BRIEF:
Spot each line in the records below where the word "them" occurs, then copy it.

Excerpts from a dataset
↓
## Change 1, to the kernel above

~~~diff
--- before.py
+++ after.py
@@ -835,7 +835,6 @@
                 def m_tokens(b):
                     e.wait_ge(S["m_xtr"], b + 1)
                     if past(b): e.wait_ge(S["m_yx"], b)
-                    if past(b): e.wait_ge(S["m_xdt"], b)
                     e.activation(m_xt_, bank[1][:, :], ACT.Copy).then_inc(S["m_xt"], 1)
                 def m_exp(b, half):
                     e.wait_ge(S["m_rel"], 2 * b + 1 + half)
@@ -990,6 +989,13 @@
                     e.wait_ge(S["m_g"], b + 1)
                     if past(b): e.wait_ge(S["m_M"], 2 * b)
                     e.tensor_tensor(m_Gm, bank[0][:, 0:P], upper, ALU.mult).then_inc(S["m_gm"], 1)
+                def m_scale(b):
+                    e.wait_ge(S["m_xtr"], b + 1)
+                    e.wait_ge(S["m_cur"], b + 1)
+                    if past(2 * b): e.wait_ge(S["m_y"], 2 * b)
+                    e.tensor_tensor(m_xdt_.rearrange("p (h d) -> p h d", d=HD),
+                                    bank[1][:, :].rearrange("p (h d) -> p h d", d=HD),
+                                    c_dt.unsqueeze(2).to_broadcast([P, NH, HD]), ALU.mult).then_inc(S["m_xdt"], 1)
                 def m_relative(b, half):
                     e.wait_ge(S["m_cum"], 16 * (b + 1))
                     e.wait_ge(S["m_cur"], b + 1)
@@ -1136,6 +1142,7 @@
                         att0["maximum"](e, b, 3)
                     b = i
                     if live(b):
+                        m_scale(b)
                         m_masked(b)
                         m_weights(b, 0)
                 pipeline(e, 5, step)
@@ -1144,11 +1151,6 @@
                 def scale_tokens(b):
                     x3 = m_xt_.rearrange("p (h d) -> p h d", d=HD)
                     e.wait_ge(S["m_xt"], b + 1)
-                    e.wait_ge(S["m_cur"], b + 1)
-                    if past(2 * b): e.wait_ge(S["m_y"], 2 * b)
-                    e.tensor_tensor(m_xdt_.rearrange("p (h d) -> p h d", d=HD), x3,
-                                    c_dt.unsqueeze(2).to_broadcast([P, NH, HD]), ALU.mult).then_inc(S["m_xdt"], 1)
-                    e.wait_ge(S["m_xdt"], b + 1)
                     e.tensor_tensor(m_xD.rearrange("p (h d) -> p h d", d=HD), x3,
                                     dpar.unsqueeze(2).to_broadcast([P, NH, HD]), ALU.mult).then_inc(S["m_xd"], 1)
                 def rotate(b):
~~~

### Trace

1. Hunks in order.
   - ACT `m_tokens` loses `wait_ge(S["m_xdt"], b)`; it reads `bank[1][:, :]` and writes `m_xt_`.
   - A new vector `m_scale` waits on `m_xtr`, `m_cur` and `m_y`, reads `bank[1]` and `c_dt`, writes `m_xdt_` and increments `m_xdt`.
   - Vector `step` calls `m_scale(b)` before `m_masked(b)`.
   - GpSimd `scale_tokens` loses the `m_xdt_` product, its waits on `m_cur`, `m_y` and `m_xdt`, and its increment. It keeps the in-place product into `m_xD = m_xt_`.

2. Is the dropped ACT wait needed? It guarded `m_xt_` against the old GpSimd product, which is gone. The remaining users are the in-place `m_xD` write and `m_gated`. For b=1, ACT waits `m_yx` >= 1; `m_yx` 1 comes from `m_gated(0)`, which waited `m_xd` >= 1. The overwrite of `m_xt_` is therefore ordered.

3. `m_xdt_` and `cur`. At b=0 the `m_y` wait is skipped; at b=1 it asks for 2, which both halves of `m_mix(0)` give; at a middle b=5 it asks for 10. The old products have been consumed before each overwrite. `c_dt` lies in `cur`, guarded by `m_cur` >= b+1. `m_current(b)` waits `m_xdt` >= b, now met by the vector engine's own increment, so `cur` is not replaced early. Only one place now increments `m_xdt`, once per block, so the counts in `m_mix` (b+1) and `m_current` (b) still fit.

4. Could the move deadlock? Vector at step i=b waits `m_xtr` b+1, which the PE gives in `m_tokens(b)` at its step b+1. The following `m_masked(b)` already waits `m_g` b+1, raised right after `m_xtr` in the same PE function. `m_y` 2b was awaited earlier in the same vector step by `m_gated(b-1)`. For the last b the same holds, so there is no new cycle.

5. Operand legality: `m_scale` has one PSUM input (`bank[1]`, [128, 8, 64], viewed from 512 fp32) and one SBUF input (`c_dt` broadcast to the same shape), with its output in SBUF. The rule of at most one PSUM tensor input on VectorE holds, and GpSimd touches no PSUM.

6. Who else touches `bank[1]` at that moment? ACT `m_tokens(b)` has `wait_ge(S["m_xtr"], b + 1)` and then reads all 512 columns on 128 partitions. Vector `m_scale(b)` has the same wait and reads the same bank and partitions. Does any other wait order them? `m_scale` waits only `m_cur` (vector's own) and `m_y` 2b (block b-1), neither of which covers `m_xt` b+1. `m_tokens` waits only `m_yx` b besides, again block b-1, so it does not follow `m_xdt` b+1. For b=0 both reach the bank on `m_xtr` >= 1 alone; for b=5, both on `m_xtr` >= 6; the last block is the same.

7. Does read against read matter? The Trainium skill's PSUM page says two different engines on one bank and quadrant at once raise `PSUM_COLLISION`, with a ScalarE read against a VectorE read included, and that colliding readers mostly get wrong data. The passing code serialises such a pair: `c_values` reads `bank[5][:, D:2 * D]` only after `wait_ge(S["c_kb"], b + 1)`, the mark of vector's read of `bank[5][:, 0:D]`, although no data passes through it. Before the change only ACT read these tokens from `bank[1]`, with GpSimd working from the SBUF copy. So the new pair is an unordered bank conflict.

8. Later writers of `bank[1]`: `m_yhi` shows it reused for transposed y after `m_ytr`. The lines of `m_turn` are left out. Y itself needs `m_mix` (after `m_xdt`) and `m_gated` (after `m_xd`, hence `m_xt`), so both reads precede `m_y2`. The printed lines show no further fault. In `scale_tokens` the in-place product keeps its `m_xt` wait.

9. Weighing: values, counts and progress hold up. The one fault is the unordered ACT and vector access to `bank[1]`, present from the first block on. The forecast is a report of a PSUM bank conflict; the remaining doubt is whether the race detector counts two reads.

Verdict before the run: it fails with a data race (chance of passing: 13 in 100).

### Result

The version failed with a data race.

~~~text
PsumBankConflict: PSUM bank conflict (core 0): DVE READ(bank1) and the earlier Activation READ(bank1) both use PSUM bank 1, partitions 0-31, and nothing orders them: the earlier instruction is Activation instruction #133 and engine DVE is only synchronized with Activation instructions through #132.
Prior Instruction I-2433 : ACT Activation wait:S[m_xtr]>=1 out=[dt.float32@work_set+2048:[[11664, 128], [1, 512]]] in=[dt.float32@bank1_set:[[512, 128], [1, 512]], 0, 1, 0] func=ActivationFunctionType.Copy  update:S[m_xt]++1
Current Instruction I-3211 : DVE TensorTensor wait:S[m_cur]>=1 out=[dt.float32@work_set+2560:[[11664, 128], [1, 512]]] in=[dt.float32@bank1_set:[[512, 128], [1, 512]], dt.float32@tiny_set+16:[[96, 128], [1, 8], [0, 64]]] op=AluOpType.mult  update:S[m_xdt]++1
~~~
↑
PROBLEM SOLUTION:
6. Who else touches `bank[1]` at that moment? ACT `m_tokens(b)` has `wait_ge(S["m_xtr"], b + 1)` and then reads all 512 columns on 128 partitions. Vector `m_scale(b)` has the same wait and reads the same bank and partitions. Does any other wait order them? `m_scale` waits only `m_cur` (vector's own) and `m_y` 2b (block b-1), neither of which covers `m_xt` b+1. `m_tokens` waits only `m_yx` b besides, again block b-1, so it does not follow `m_xdt` b+1. For b=0 both reach the bank on `m_xtr` >= 1 alone; for b=5, both on `m_xtr` >= 6; the last block is the same.
PsumBankConflict: PSUM bank conflict (core 0): DVE READ(bank1) and the earlier Activation READ(bank1) both use PSUM bank 1, partitions 0-31, and nothing orders them: the earlier instruction is Activation instruction #133 and engine DVE is only synchronized with Activation instructions through #132.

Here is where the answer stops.